Improving Your Node Graph
Prune Locations as Early as Possible
The Prune node is used to remove objects from the scene. Given the processing model used by Geolib3-MT, the sooner unneeded scene graph locations/objects are pruned from the scene, the less work required from both downstream Ops and Geolib3-MT itself. In this respect, Prune can be thought of as providing a filtering operation, reducing the size of the scene graph that must be processed by downstream Ops.
In the following example, assets are loaded by the AssetsIn node producing a scene graph of 100 locations. Bounding boxes are calculated by the ProcessBounds Op on all 100 locations and then unneeded scene graph locations for this shot are then pruned from the scene. However, if the Prune node is placed closer to the AssetsIn node, the scene graph processed by ProcessBounds is half the size. This directly translates to both memory and processing cost savings.
Prune scene graph objects/locations as early as possible. Doing so reduces the number of locations downstream Ops must process which corresponds to a reduction in both memory and scene processing time. |
Understand Parallel Scene Processing Dimensions
Geolib3-MT’s scene graph processing system searches for computationally independent tasks which can be evaluated in parallel. Broadly speaking, there are two dimensions of parallelism Geolib3-MT looks to exploit:
- Scene Graph Parallelism - In a deferred/lazily evaluated scene graph such as Katana, a scene graph contains potential work. It is potential because it is only computed once a scene graph location and its children become known through expansion.

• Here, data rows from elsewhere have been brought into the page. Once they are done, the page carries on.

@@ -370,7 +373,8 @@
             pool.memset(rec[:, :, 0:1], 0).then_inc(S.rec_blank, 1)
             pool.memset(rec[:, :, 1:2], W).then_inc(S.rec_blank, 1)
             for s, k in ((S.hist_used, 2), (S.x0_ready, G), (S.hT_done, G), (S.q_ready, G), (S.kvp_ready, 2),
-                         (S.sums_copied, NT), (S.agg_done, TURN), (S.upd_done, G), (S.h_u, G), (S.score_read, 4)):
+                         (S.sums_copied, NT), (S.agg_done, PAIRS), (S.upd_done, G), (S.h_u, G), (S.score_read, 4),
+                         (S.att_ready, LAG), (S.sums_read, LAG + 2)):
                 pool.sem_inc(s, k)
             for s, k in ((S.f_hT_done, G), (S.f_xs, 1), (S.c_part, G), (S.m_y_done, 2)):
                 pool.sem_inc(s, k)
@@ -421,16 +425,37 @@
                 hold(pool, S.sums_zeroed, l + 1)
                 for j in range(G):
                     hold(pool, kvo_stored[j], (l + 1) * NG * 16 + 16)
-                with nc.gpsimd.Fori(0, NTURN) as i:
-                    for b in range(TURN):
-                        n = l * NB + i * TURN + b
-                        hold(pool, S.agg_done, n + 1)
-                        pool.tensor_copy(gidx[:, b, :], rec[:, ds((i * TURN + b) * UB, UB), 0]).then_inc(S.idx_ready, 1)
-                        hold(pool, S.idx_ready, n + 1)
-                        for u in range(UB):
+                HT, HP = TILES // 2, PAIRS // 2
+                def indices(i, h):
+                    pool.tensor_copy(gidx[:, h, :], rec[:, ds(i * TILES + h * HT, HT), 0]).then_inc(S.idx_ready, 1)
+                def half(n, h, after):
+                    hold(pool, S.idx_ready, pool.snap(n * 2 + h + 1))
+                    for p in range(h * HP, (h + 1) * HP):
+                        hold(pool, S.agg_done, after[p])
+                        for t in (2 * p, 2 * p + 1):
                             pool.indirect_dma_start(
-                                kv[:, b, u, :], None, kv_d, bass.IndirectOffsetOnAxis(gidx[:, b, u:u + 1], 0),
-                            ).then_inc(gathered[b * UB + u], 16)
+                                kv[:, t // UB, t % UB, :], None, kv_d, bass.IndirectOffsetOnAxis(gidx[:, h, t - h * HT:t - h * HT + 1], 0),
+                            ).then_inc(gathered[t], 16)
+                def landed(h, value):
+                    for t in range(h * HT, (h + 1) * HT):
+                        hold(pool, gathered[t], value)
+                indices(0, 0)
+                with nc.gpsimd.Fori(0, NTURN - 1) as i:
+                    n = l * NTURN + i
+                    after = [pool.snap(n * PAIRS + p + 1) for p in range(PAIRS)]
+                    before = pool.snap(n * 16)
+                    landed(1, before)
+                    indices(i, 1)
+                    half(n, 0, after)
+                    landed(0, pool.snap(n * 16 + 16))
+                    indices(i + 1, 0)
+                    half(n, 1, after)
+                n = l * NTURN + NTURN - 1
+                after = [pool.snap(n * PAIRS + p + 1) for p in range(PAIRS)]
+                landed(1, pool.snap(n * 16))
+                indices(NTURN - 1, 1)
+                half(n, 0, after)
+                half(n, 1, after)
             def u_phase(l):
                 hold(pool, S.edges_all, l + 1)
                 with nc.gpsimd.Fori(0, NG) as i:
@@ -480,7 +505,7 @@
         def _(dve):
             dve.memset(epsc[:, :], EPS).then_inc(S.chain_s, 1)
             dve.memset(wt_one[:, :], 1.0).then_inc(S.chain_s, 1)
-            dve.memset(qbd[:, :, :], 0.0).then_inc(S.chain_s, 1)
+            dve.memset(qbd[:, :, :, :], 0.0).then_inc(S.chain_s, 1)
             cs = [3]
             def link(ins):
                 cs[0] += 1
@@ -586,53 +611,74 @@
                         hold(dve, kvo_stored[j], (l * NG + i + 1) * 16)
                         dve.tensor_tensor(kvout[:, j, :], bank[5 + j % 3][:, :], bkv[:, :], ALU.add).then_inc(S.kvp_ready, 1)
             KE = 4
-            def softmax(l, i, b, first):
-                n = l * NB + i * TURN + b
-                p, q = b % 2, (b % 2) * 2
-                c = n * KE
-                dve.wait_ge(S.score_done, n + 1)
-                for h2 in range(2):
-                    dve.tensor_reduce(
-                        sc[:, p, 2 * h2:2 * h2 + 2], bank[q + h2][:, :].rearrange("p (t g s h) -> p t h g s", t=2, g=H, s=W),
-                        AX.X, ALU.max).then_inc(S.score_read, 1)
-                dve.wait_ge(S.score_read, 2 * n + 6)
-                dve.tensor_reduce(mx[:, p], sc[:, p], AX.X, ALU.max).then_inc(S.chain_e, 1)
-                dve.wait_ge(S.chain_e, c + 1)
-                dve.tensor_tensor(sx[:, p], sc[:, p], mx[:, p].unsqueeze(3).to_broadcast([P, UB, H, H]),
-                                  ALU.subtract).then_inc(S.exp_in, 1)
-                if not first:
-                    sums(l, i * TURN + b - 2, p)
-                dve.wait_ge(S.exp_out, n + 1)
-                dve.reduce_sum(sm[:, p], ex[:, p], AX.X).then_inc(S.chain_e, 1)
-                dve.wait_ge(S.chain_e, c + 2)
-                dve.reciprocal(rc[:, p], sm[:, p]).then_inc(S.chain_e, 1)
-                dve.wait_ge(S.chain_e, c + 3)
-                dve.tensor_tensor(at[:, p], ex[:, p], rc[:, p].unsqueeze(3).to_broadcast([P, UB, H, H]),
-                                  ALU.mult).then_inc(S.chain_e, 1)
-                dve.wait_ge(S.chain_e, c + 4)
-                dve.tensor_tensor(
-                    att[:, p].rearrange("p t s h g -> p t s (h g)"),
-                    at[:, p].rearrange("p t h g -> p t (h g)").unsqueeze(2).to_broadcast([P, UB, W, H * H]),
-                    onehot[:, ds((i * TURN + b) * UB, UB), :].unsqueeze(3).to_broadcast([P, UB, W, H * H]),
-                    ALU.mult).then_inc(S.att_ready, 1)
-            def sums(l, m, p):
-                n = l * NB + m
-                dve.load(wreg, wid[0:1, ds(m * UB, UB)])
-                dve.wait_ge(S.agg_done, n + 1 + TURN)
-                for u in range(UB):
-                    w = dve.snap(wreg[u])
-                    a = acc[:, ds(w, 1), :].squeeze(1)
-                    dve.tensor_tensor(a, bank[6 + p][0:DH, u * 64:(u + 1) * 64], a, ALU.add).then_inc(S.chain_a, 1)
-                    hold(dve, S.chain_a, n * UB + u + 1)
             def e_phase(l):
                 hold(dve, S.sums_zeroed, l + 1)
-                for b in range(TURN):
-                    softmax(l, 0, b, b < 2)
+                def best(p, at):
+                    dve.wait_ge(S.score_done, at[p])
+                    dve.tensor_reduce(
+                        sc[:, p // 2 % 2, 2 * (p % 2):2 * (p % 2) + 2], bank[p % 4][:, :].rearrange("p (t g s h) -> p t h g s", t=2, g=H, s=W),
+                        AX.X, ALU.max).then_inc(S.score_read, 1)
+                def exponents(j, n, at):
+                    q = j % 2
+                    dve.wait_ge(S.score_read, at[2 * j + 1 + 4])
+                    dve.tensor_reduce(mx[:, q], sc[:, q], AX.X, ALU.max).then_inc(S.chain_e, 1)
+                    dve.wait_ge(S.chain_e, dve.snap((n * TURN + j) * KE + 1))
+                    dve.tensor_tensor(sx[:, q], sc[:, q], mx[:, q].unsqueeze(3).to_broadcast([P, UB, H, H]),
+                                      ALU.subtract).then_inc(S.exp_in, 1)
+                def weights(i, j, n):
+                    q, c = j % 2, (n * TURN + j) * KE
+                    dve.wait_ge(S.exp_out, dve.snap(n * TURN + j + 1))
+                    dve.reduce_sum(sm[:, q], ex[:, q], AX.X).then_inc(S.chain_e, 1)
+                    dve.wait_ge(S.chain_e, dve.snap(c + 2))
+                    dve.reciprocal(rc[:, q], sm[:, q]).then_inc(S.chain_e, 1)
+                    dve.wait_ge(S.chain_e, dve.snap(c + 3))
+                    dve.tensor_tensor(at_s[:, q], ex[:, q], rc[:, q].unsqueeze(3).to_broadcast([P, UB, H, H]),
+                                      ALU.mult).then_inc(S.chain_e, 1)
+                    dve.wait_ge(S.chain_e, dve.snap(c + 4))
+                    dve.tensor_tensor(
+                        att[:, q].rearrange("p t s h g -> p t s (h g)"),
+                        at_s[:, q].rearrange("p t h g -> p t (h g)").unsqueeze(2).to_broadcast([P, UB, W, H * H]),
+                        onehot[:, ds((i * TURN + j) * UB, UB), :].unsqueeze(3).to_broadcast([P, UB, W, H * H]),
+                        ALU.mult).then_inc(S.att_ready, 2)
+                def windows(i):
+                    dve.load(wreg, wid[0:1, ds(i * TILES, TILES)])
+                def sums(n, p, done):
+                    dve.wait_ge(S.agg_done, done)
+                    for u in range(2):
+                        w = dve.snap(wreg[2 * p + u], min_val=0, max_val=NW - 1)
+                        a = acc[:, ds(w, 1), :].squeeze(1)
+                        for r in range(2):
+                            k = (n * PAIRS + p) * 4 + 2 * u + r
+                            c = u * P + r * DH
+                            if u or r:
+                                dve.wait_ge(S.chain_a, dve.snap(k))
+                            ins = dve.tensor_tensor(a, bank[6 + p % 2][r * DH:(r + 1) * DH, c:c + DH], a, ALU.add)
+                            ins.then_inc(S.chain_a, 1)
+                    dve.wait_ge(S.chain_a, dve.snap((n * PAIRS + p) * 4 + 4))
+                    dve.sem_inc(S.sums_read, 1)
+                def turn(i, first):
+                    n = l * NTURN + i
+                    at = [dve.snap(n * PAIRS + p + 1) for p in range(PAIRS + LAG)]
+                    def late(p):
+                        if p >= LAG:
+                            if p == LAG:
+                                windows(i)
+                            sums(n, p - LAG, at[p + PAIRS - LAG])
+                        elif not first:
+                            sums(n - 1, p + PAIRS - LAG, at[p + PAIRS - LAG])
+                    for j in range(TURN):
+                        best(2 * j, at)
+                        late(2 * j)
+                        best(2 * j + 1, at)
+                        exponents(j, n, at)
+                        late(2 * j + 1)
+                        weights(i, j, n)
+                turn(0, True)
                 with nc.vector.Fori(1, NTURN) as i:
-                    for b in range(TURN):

Each child of a scene graph location represents a computationally independent task, depending only on its parent location. Once a scene graph location has been computed, all of its children can be computed in parallel. -
Op Tree Parallelism - Sub sections of the Op tree can be processed in parallel. In doing so Geolib3-MT fully expands the scene at the sub section of the Op tree it’s processing. Some ops are naturally parallelizable, such as source Ops (i.e. those Ops with no inputs). Some constructs are also naturally parallelizable, such as Merge Ops, in which each Op tree branch is independently computable.
Exploit parallelism in both dimensions to provide Geolib3-MT with the maximum backlog of known computationally independent tasks to process.
Use Merge Branches for Computationally Independent Scene Graphs
Each branch of a Katana node graph can be thought of as producing an independent scene graph, which are combined through the use of a Merge node.
As each branch of the Merge node represents a computationally independent scene graph, Geolib3-MT exploits this fact to expand each branch in parallel. If this behavior is not desired, it can be disabled in the RenderSettings node. To benefit from this parallel expansion of Op tree branches there are a number of things to consider:
- Consider your scene graph not as one large scene graph but multiple smaller scene graphs, each produced by one or more connected Ops.
- Consider the data dependencies that exist in your scene graphs and the nodes an Ops responsible for producing them. Are there opportunities to refactor your node graph to take advantage of the parallel processing available from multiple independent branches?
- Identify CPU-bound operations that must operate on multiple locations. Whilst Geolib3-MT exploits parallelism available within the scene graph itself (by processing independent locations in parallel), CPU bound operations could also be evaluated in parallel by duplicating CPU bound nodes and ops.
|
In this example, whilst the three scene graphs produced by the Alembic_In nodes are generated in parallel, the parallelism available to the CPUBoundOperation node is limited to the scene graph only. |
Example refactored node graph version in which the CPUBoundOperation is placed within each branch, which means that parallelism can be taken advantage of in both dimensions (scene graph and Op tree). |
Place chains of collapsible Nodes/Ops together
In order to process a scene graph location at a particular Op, Geolib3-MT must perform a number of steps, including but not limited to:
- Ensuring the location’s dependencies (parent location and the location it inherits its attributes from) have also been evaluated.
- Memory has been allocated to store the results of processing the scene graph location.
- Any inherited scene graph attributes have been applied prior to cooking the location.
- Evaluate the actual location using the Op’s cook function.
Whilst this process is efficient, it is not cost-free. Checking dependencies requires checking a central cook result store, memory allocation requires a (potential) system call and the cook call incurs a small overhead to call the function (even if the cook() call doesn’t mutate the scene graph).
With this in mind, anything that can be done to reduce the number of cooks has the potential to improve scene graph processing time and reduce memory usage.
Geolib3-MT’s new Op tree optimization feature performs a preprocessing step to analyze the topology of the Op tree. One such optimization is the collapsing of chains of Ops of the same type. For example, a series of four AttributeSet Ops acting on the same set of locations may be collapsed into a single AttributeSet acting on that set of locations. This reduces the number of cook results in the caching subsystem, thus reducing the memory footprint of scene traversal.